AI Gateway: LLM Provider Failover Procedure
This runbook describes how to quickly failover from one LLM provider to another in response to an incident (e.g. an outage or severe degradation of a specific LLM provider).
Overview
Section titled “Overview”The AI Gateway selects which model to use for each feature based on the default_models
configuration in
unit_primitives.yml.
This configuration is baked into the deployed image, so changing it normally requires a new
MR and a full deployment cycle (~30–60 minutes).
However, the AIGW_MODEL_SELECTION__DEFAULT_MODELS environment variable (introduced in
ai-assist!5498)
allows overriding the default models at runtime via Vault, without a code change. Combined
with the ability to trigger a fast redeployment by retrying a deploy job, this enables a
failover in approximately 2–5 minutes.
Prerequisites
Section titled “Prerequisites”- Access to Vault to update the
AIGW_MODEL_SELECTION__DEFAULT_MODELSsecret. See Rotating LLM Secret for Vault access instructions. - Access to the AI Gateway security mirror environments page to trigger a redeployment.
Failover procedure
Section titled “Failover procedure”Step 1: Update the Vault secret
Section titled “Step 1: Update the Vault secret”Follow the Runway secrets management documentation
to log into Vault and update the AIGW_MODEL_SELECTION__DEFAULT_MODELS secret.
Note: Vault access is provisioned through Okta via an IT access request if you do not already have it.

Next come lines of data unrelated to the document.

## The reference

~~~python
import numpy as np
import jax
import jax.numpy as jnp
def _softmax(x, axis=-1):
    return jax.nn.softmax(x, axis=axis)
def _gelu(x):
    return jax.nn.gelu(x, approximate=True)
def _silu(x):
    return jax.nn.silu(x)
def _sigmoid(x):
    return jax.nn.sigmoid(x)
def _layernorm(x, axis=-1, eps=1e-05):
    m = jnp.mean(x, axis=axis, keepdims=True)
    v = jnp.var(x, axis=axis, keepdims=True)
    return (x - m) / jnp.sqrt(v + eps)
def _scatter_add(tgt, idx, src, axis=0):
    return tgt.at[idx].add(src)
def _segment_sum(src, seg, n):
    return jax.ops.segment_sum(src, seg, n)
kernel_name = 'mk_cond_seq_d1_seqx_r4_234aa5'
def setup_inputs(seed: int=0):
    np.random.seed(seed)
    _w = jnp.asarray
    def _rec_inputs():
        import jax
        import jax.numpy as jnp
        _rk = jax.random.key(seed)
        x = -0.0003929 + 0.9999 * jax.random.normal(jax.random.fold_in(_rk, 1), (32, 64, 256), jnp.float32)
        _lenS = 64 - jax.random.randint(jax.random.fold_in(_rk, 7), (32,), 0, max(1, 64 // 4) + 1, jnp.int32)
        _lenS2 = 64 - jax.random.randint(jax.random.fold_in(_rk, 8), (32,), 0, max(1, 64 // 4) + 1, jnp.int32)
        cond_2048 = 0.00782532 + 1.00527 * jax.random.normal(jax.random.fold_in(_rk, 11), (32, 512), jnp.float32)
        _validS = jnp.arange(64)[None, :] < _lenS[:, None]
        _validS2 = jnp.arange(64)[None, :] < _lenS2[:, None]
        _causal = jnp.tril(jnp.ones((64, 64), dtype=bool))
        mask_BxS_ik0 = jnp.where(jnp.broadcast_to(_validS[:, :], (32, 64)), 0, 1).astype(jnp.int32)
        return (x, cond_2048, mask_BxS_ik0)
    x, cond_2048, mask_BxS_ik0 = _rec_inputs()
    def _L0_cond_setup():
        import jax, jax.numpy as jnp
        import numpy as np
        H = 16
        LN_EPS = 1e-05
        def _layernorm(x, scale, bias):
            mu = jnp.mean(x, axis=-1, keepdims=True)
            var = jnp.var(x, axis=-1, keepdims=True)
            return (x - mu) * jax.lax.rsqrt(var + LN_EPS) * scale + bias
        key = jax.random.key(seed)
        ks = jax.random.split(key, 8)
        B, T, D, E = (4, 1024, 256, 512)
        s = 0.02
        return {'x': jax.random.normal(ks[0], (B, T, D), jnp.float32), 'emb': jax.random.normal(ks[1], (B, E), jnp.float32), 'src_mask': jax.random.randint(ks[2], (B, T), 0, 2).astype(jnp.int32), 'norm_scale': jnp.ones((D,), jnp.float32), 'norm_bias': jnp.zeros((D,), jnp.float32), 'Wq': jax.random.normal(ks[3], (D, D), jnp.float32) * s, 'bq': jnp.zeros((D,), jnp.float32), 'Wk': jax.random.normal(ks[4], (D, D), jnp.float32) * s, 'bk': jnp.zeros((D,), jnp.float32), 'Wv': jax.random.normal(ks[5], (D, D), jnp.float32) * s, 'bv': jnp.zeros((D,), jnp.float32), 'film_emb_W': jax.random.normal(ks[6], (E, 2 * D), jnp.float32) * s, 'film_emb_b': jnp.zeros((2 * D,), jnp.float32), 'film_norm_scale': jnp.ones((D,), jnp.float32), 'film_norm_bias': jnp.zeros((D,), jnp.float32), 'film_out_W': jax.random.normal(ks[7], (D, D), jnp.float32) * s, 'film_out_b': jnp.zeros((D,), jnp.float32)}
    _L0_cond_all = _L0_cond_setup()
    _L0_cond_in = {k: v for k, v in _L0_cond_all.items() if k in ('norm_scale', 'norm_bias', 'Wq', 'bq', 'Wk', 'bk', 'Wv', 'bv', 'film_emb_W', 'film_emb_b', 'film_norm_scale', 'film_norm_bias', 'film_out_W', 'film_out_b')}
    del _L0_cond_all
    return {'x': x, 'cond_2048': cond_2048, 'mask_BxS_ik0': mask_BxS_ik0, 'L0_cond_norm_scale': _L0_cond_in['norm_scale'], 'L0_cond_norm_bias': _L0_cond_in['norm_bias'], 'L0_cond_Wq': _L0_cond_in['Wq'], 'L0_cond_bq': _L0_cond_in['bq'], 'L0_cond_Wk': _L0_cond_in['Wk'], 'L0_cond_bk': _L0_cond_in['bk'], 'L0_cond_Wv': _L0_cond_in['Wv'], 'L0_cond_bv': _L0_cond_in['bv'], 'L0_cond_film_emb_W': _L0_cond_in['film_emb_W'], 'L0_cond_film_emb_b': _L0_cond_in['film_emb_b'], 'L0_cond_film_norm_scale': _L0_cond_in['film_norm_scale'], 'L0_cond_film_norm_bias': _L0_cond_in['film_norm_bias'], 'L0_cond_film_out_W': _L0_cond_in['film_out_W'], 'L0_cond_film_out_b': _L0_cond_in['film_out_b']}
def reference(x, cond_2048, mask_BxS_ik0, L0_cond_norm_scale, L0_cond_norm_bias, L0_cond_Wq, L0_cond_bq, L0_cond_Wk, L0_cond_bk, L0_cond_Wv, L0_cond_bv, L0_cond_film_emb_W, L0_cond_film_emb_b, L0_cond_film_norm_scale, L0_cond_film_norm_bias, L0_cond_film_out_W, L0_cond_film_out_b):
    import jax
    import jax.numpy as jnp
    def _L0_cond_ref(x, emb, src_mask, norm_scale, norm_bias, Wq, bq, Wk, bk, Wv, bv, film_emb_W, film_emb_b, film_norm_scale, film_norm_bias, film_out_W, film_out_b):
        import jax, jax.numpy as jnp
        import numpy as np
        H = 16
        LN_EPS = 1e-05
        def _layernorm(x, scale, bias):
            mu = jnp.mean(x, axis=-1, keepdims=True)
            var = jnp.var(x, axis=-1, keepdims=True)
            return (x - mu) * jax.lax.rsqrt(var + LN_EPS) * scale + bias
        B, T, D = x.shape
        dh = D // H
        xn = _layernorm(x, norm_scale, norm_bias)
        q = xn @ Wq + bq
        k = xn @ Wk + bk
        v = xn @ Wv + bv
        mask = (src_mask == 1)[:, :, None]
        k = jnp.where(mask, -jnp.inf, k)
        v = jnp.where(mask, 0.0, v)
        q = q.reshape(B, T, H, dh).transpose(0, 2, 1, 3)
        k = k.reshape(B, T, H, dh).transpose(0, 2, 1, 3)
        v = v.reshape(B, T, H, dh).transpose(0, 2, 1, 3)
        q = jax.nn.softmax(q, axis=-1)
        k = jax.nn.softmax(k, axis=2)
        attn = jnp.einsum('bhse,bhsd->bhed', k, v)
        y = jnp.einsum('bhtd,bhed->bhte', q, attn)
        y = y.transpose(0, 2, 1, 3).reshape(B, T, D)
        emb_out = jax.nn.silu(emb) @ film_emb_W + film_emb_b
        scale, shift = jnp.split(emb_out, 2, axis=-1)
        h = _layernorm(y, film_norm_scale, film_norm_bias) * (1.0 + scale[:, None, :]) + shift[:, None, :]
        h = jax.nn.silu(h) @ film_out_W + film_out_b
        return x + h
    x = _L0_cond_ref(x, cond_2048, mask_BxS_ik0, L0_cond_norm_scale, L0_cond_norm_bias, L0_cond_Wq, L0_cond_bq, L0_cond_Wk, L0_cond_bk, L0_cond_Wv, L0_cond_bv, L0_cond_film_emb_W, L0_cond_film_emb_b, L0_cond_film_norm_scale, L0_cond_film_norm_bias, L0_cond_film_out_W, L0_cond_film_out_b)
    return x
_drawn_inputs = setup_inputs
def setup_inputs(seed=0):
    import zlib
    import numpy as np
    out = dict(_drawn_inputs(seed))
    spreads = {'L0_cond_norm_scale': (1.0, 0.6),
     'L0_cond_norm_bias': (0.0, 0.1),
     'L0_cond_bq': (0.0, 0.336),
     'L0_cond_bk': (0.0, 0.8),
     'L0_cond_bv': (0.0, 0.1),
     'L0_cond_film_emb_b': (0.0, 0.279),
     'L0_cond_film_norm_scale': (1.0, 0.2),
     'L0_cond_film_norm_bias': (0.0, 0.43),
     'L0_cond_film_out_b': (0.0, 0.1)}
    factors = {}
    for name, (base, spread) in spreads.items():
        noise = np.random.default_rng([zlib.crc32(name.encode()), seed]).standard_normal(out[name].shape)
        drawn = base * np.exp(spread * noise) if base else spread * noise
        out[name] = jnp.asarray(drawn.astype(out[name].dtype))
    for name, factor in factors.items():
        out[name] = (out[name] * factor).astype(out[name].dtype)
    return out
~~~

Use the links below to navigate directly to the relevant Vault secret store for each service and environment:
| Service | Staging | Production |
|---|---|---|
| AIGW | Staging | Production |
| DWS | Staging | Production |
The value must be a JSON object mapping feature_setting names to a list of model
identifiers.
Format:
AIGW_MODEL_SELECTION__DEFAULT_MODELS='{"<feature_setting>": ["<model_identifier>", ...], ...}'Example — failing over duo_chat and code_generations from Vertex AI to AWS Bedrock:
AIGW_MODEL_SELECTION__DEFAULT_MODELS='{"duo_chat": ["claude_sonnet_4_6_bedrock"], "code_generations": ["claude_sonnet_4_6_bedrock"]}'Note: Some feature_setting entries may have multiple default_models. In that case you can set the override to
contain all those models except the one whose provider is experiencing an incident. For example, if the configuration
in unit_primitives.yml is
# ... - feature_setting: "duo_chat" default_models: - "claude_sonnet_4_6_vertex" - "claude_sonnet_4_6_bedrock" - "claude_sonnet_4_6" # ...… and Bedrock is having an incident, you can set the override to
AIGW_MODEL_SELECTION__DEFAULT_MODELS='{"duo_chat": ["claude_sonnet_4_6_vertex", "claude_sonnet_4_6"]}'Important: Only include the feature settings you want to override. Omitting a feature setting means it continues to use the default from
unit_primitives.yml.
Track the Vault change via a production change request for traceability.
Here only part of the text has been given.